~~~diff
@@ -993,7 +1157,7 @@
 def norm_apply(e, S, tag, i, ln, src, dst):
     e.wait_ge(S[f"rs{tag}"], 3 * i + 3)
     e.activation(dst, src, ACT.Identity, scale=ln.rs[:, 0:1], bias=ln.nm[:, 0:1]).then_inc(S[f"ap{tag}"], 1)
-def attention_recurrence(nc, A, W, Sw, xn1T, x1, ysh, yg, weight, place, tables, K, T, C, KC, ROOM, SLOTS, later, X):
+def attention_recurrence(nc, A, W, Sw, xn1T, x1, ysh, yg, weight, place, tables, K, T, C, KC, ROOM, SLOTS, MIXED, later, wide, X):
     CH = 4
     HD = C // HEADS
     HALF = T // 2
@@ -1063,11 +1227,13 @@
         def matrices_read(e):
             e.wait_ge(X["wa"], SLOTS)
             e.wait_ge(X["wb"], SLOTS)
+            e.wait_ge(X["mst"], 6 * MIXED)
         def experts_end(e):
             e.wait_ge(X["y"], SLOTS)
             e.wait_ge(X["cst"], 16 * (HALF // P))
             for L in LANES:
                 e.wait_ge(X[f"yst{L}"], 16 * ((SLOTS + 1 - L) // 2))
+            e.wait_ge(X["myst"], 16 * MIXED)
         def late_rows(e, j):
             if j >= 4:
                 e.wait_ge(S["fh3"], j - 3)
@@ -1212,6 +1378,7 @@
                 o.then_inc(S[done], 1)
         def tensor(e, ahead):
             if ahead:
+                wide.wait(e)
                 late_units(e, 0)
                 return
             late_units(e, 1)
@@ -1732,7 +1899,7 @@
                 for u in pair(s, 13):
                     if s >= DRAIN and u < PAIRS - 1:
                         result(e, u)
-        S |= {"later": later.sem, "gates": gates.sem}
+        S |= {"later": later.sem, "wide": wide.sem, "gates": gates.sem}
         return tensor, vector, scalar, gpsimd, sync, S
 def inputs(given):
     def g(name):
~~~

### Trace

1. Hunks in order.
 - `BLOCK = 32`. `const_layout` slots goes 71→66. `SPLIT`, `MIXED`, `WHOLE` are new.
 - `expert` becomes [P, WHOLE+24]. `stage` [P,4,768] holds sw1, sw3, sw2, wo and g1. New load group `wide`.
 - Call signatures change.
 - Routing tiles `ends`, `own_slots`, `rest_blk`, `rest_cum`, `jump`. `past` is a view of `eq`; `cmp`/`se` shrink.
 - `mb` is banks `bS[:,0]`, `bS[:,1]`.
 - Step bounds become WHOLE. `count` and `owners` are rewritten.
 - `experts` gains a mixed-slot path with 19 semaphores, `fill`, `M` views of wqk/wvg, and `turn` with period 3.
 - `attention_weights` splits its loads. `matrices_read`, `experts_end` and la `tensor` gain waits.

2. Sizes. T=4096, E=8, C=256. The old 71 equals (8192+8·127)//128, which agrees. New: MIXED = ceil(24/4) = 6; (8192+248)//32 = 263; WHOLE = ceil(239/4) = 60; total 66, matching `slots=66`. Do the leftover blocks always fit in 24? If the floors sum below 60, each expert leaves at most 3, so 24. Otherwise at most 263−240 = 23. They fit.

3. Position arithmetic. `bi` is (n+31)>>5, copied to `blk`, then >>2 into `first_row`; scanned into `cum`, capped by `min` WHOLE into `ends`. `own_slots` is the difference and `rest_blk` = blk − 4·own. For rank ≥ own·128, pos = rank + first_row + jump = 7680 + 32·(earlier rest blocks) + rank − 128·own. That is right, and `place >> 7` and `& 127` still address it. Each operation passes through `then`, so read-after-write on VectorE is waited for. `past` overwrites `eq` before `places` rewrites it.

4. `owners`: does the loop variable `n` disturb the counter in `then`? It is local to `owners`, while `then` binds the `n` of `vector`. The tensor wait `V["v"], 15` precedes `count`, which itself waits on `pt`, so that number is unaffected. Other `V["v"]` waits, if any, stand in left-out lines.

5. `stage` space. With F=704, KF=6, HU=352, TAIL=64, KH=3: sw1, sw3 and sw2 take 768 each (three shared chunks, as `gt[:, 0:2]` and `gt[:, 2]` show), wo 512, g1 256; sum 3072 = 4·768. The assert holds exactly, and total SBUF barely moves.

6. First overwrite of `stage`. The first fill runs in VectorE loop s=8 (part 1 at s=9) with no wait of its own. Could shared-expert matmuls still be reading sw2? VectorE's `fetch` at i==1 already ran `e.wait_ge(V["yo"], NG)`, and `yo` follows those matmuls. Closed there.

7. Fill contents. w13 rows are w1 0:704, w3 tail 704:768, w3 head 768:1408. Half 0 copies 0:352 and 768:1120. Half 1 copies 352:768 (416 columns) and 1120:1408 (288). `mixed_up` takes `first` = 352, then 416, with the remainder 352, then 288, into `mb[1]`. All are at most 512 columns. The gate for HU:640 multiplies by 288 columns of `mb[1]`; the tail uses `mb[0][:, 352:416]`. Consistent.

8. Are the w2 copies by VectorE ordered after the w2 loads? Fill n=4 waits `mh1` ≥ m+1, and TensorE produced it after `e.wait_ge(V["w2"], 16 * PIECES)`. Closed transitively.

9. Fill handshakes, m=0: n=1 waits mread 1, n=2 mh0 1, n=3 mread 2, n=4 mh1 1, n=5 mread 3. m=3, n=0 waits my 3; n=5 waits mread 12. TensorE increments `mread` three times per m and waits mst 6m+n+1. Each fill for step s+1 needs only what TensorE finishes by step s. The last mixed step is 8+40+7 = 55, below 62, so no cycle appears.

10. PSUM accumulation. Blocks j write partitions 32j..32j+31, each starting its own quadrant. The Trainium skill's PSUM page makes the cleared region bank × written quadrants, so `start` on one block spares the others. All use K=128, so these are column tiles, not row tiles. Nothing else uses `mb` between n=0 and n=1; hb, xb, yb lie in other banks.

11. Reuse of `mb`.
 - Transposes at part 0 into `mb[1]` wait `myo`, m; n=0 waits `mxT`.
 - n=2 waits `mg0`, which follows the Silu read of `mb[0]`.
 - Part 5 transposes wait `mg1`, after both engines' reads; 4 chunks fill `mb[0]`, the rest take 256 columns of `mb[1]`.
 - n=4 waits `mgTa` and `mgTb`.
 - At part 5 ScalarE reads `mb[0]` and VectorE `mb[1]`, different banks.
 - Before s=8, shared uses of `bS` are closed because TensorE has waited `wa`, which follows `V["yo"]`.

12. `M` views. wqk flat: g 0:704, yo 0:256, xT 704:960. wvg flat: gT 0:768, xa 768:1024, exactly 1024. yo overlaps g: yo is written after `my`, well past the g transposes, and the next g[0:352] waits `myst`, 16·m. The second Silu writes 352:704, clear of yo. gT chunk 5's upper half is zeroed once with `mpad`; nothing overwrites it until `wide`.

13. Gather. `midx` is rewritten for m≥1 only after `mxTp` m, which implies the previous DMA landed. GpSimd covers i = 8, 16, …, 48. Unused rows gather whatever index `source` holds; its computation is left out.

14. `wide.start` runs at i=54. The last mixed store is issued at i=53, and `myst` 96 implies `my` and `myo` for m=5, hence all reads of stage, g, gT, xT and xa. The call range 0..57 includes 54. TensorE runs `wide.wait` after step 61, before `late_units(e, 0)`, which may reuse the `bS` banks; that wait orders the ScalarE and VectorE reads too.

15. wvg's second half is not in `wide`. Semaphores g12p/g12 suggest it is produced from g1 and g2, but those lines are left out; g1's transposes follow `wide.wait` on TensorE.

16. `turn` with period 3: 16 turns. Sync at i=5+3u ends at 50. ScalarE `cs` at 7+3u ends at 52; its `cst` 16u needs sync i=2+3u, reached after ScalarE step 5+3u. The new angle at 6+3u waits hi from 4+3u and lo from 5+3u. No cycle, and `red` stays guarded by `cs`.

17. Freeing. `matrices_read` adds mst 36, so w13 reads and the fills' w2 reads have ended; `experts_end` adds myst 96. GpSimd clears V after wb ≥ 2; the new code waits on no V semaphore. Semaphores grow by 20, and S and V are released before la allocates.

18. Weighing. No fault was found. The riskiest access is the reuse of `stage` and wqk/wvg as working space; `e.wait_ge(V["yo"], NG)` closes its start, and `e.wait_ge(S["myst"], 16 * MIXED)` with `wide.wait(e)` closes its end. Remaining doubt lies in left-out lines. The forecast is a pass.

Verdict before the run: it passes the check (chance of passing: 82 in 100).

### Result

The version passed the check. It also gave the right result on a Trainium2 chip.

* DIRECTIONS:
Go to the line with "- n=4 waits" in the entries above and repeat every line from there through the line with "- Before s=8, shared", exactly and with no other text.

* EXERCISE ANSWER:
 - n=4 waits `mgTa` and `mgTb`.
 - At part 5 ScalarE reads `mb[0]` and VectorE `mb[1]`, different banks.
 - Before s=8, shared uses of `bS` are closed because TensorE has waited `wa`, which follows `V["yo"]`.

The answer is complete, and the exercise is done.